The following metadata entry is supported (versions can be adjusted, id/prefixes, urls must stah the same). The same is used in all relevant places.

metadata:
  created: $CREATION
  createdBy: $CREATOR
  resources:
    - id: hp
      name: human phenotype ontology
      url: http://purl.obolibrary.org/obo/hp.owl
      version: 2018-03-08
      namespacePrefix: HP
      iriPrefix: hp
    - id: geno
      name: Genotype Ontology
      url: http://purl.obolibrary.org/obo/geno.owl
      version: 19-03-2018
      namespacePrefix: GENO
      iriPrefix: geno
    - id: pubmed
      name: PubMed
      url: https://www.ncbi.nlm.nih.gov/pubmed/
      namespacePrefix: PMID
    - id: orphanet
      name: orphanet rare disease ontology
      url: http://www.orpha.net/
      namespacePrefix: ORPHA
      iriPrefix: orpha
    - id: omim
      name: Online Mendelian Inheritance in Man
      url: http://www.omim.org/
      namespacePrefix: OMIM
      iriPrefix: omim
    - id: ncit
      name: National Cancer Institute Thesaurus
      url: https://bioportal.bioontology.org/ontologies/NCIT/
      namespacePrefix: NCIT
      iriPrefix: ncit

We support the full types of family.pedigree.persons.
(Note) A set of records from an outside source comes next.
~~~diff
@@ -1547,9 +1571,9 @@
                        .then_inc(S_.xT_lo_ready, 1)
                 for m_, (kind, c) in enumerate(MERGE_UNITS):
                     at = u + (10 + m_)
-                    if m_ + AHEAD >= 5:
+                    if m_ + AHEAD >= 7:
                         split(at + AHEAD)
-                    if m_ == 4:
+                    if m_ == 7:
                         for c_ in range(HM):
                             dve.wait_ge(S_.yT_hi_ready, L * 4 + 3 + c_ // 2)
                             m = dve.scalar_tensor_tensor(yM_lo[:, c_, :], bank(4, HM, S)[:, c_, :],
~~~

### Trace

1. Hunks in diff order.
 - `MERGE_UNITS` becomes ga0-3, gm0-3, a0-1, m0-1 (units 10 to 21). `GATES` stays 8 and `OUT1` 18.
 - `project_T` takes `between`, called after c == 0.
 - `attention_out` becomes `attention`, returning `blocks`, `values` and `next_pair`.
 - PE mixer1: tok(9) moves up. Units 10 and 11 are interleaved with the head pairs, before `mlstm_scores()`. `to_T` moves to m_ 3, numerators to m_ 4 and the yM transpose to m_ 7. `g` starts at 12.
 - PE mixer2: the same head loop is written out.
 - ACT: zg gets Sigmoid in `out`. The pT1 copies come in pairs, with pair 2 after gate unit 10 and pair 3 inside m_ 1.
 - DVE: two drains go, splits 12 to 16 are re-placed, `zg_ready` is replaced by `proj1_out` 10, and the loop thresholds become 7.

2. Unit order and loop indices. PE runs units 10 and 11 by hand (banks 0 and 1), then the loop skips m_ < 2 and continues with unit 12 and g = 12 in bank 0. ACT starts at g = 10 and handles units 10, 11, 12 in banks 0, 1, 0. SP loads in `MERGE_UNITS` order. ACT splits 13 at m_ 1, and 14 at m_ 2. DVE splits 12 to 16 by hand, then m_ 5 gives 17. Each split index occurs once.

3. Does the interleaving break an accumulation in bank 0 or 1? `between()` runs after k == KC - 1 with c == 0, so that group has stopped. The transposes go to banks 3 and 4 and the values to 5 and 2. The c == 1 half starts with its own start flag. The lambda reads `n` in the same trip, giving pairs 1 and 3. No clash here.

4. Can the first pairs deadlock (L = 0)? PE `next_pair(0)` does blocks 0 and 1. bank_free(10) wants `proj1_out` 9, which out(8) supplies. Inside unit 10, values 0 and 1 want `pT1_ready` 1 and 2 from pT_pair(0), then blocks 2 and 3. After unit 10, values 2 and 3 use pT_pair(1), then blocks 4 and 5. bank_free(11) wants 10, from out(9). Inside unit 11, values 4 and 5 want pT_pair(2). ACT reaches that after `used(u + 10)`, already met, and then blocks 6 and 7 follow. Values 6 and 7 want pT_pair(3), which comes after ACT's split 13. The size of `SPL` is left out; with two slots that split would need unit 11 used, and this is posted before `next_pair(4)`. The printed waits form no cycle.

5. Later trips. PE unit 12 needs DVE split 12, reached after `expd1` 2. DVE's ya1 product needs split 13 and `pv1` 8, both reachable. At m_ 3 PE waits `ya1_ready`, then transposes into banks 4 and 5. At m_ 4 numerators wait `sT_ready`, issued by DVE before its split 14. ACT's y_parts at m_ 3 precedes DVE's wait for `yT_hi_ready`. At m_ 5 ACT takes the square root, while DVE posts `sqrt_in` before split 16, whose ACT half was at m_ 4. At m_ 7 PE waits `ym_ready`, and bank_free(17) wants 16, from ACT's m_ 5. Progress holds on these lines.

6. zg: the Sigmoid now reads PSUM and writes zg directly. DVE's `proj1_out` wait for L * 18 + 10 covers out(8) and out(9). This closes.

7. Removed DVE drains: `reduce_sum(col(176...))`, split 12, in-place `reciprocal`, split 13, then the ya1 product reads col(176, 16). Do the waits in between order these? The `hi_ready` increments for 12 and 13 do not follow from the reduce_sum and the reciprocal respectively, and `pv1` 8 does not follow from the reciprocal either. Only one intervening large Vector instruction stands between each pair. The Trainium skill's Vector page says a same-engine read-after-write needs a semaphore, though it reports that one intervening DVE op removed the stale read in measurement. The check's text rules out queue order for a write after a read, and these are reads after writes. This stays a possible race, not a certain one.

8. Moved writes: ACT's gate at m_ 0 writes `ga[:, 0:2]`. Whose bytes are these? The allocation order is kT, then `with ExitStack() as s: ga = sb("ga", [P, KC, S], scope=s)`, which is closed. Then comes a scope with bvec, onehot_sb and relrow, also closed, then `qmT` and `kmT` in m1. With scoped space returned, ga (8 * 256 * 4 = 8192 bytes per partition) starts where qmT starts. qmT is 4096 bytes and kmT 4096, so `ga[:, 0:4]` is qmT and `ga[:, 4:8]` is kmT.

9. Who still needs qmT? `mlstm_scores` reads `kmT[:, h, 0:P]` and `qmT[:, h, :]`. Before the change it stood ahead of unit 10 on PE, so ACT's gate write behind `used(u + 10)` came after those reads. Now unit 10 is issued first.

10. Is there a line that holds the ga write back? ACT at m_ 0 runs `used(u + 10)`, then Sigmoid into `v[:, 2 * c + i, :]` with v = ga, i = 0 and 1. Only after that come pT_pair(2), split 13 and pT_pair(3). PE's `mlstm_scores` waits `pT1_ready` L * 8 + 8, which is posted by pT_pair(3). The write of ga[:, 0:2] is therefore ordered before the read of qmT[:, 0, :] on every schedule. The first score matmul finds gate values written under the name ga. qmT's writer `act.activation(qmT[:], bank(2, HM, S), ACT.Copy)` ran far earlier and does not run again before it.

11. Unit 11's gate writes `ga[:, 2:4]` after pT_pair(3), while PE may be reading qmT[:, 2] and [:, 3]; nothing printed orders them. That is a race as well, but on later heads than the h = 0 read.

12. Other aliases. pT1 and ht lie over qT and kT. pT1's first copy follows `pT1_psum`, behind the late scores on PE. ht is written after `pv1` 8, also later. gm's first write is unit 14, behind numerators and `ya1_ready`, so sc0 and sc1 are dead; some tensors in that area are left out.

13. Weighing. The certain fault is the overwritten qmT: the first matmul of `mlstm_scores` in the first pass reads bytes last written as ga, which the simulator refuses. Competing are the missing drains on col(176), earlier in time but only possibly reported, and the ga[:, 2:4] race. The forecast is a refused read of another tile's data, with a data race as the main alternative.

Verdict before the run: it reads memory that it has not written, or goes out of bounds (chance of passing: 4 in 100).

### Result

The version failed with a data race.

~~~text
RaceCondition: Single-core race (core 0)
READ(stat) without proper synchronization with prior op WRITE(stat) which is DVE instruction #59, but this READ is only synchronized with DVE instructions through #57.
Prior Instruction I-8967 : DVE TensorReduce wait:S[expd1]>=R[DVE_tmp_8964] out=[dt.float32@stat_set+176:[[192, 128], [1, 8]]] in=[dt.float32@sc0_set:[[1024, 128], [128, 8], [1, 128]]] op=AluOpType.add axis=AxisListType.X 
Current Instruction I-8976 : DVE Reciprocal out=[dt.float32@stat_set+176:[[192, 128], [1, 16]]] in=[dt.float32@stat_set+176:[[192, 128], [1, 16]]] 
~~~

The family_id of all must be the same and the individual_id must link back to the proband/relatives id and subject.id.

family:
  pedigree:
    persons:
      - family_id: FAM
        individual_id: IDENTIFIER_INDEX
        paternal_id: 0
        maternal_id: 0
        sex: MALE
        affected_status: UNAFFECTED
      # ...

The family.proband and family.relatives suport the following Phenopackets subset (here for family.proband)

family:
  proband:
    id: IDENTIFIER_INDEX
    subject:
      id: IDENTIFIER_INDEX  # must match ../../id
      sex:  # all supported
      karyotypic_sex:  # all supported
    diseases:
      - term: # OMIM or Orphanet disease
        excluded: false  # or true
    phenotypic_features:
      - type:
          id:
          label:
        excluded: false  # or true
        modifiers:
          - id:
            label:
    measurements:
      # exactly one measurment is allowed
      - description: WGS  # or WES or Panel-seq
        assay:
          id: NCIT:C158253
          label: Targeted Genome Sequencing
          # # alternative #1
          # id: NCIT:C101295
          # label: Whole Exome Sequencing
          # # alternative #2
          # id: NCIT:C101294
          # label: Whole Genome Sequencing
    files:
      # MUST define path to enrichment kit unless WGS
      - uri: s3://...
        file_attributes:
          designation: enrichment_kit_targets
          genome_assembly: GRCh37  # or GRCh38 MUST be given
          file_format: BED
          description: free-text description
      # MAY contain further files for definining per-sample files
      - uri: ...
        file_attributes: {} # ...
        # use file_format: BAM/CRAM for files alignments

The family.files list can contain small and structural variant files:

family:
  files:
    - uri: s3://path/family.gatk_hc.vcf.gz
      file_attributes:
        designation: seqvars
        genome_assembly: GRCh37  # or GRCh38 MUST be given and consistent in case
        file_format: VCF
        caller: GATK-HC
    - uri: s3://path/family.delly2.vcf.gz
      file_attributes:
        designation: strucvars
        genome_assembly: GRCh37  # or GRC38 MUST be given and consistent in case
        file_format: VCF
        caller: Delly2
    - uri: s3://path/family.manta.vcf.gz
      file_attributes:
        designation: strucvars
        genome_assembly: GRCh37  # or GRC38 MUST be given and consistent in case
        file_format: VCF
        caller: Manta
    - uri: s3://path/family.gcnv.vcf.gz
      file_attributes:
        designation: strucvars
        genome_assembly: GRCh37  # or GRC38 MUST be given and consistent in case
        file_format: VCF
        caller: GATK-gCNV

New App

We introduce the new Django app case_import for the new functionality.

API Endpoints

We introduce the following new endpoints for CaseImportAction.

Note that the current disease and phenotype information may differ for a case and re-importing it based on a previous import action only will override this information. Users thus have to fetch information from the normal case API.